- Conference: Atlantic Coast Conference
- Record: 3–10–1 (1–7–0 ACC)
- Head coach: Jason Lowe (2nd season);
- Assistant coaches: Rachel Moreland (2nd season); Jami Kranich (2nd season);
- Home stadium: Newton Campus Soccer Field

= 2020 Boston College Eagles women's soccer team =

American college soccer season

The 2020 Boston College Eagles women's soccer team represented Boston College during the 2020 NCAA Division I women's soccer season.
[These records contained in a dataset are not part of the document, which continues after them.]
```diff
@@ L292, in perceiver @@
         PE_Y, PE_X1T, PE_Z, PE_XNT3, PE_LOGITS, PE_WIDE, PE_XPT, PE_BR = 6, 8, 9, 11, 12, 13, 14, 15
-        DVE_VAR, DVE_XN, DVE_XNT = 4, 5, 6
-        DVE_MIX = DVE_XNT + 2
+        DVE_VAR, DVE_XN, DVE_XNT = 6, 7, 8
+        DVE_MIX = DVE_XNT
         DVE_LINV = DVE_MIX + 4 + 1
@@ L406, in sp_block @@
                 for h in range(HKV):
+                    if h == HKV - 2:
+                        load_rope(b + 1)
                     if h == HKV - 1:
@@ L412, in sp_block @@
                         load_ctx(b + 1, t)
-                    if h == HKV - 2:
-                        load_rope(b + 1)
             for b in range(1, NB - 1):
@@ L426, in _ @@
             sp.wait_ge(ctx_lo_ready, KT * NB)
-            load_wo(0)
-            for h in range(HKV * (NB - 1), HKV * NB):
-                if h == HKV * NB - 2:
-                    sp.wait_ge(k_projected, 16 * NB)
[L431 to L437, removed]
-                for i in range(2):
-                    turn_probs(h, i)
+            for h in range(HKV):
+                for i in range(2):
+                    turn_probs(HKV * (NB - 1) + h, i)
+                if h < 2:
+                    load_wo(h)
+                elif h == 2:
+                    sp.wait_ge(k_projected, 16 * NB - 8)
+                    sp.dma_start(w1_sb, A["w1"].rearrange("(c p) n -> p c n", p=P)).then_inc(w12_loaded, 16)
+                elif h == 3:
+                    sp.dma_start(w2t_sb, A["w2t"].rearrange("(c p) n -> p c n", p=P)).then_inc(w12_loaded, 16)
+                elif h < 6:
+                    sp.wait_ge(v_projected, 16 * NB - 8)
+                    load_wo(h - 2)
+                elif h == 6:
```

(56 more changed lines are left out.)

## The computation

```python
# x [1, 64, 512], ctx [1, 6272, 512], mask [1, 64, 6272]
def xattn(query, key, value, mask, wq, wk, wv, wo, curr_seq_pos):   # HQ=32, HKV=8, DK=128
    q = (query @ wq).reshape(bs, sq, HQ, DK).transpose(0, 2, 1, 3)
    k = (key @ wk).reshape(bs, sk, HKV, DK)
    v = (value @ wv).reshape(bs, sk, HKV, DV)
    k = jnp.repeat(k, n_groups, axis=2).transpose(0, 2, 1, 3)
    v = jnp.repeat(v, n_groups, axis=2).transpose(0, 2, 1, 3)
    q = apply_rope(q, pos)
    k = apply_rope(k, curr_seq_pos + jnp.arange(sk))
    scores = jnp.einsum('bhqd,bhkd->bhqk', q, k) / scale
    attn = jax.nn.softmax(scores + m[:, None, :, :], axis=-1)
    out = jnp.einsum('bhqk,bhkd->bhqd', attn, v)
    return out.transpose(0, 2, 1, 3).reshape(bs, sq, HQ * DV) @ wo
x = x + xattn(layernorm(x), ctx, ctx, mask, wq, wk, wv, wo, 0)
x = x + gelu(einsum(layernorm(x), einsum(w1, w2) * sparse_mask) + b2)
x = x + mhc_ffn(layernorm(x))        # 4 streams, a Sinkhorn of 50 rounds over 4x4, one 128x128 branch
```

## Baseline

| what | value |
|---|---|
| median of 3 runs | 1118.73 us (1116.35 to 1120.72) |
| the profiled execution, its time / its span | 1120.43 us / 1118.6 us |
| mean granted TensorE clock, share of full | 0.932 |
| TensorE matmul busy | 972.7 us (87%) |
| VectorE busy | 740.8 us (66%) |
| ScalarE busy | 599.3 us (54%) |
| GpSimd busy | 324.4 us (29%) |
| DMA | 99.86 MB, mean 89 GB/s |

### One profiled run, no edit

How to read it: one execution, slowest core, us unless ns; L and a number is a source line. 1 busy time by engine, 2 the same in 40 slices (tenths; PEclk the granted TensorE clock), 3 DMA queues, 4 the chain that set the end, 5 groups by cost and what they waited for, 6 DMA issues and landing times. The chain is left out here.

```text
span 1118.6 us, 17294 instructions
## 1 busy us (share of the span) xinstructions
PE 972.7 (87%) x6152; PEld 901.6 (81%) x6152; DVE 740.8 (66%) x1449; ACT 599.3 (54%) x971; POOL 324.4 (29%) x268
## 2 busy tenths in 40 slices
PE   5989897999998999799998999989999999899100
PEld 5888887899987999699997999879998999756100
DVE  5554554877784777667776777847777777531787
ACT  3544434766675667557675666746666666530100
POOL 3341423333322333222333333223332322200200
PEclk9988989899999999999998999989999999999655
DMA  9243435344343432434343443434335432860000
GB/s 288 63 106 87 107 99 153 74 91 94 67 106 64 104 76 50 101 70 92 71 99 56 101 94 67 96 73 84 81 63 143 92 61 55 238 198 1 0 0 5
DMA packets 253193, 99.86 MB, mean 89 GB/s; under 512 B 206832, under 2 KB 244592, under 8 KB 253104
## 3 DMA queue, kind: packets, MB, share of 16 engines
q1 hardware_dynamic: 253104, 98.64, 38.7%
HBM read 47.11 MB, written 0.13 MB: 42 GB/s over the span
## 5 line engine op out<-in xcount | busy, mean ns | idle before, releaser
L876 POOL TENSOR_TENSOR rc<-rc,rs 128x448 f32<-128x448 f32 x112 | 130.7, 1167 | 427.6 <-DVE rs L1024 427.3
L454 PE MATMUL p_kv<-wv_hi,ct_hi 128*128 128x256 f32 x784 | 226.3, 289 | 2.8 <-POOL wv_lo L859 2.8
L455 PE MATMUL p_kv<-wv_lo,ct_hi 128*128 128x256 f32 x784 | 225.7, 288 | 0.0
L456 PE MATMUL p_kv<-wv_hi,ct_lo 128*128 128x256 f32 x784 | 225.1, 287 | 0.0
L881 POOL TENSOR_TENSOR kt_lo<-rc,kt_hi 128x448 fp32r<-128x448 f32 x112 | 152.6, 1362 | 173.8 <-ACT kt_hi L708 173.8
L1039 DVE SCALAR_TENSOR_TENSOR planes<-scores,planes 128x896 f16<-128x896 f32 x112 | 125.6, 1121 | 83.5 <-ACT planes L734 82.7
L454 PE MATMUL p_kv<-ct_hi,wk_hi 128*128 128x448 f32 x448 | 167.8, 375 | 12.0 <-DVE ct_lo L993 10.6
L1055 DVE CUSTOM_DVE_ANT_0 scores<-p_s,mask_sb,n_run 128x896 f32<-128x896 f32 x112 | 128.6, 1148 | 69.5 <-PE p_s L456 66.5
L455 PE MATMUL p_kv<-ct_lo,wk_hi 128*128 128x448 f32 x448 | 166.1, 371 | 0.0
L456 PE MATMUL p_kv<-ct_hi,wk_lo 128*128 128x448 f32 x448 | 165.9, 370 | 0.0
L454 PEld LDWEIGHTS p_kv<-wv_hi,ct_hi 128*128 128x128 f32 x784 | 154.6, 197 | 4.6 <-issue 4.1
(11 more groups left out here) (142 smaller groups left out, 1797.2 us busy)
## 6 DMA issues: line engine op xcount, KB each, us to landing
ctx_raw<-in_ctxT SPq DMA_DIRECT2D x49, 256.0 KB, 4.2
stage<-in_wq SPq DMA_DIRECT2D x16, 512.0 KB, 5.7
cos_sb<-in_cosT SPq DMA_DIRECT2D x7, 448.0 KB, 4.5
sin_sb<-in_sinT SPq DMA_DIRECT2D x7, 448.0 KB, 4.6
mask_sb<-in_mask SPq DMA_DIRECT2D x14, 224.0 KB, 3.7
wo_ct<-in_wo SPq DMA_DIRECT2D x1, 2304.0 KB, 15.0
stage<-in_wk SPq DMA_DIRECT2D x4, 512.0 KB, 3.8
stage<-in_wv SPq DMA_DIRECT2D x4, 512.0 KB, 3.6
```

The Eagles were led by head coach Jason Lowe, who was in his second season. They played home games at Newton Campus Soccer Field. This is the team's 40th season playing organized women's college soccer, and their 16th playing in the Atlantic Coast Conference.

Due to the COVID-19 pandemic, the ACC played a reduced schedule in 2020 and the NCAA Tournament was postponed to 2021. The ACC did not play a spring league schedule, but did allow teams to play non-conference games that would count toward their 2020 record in the lead up to the NCAA Tournament.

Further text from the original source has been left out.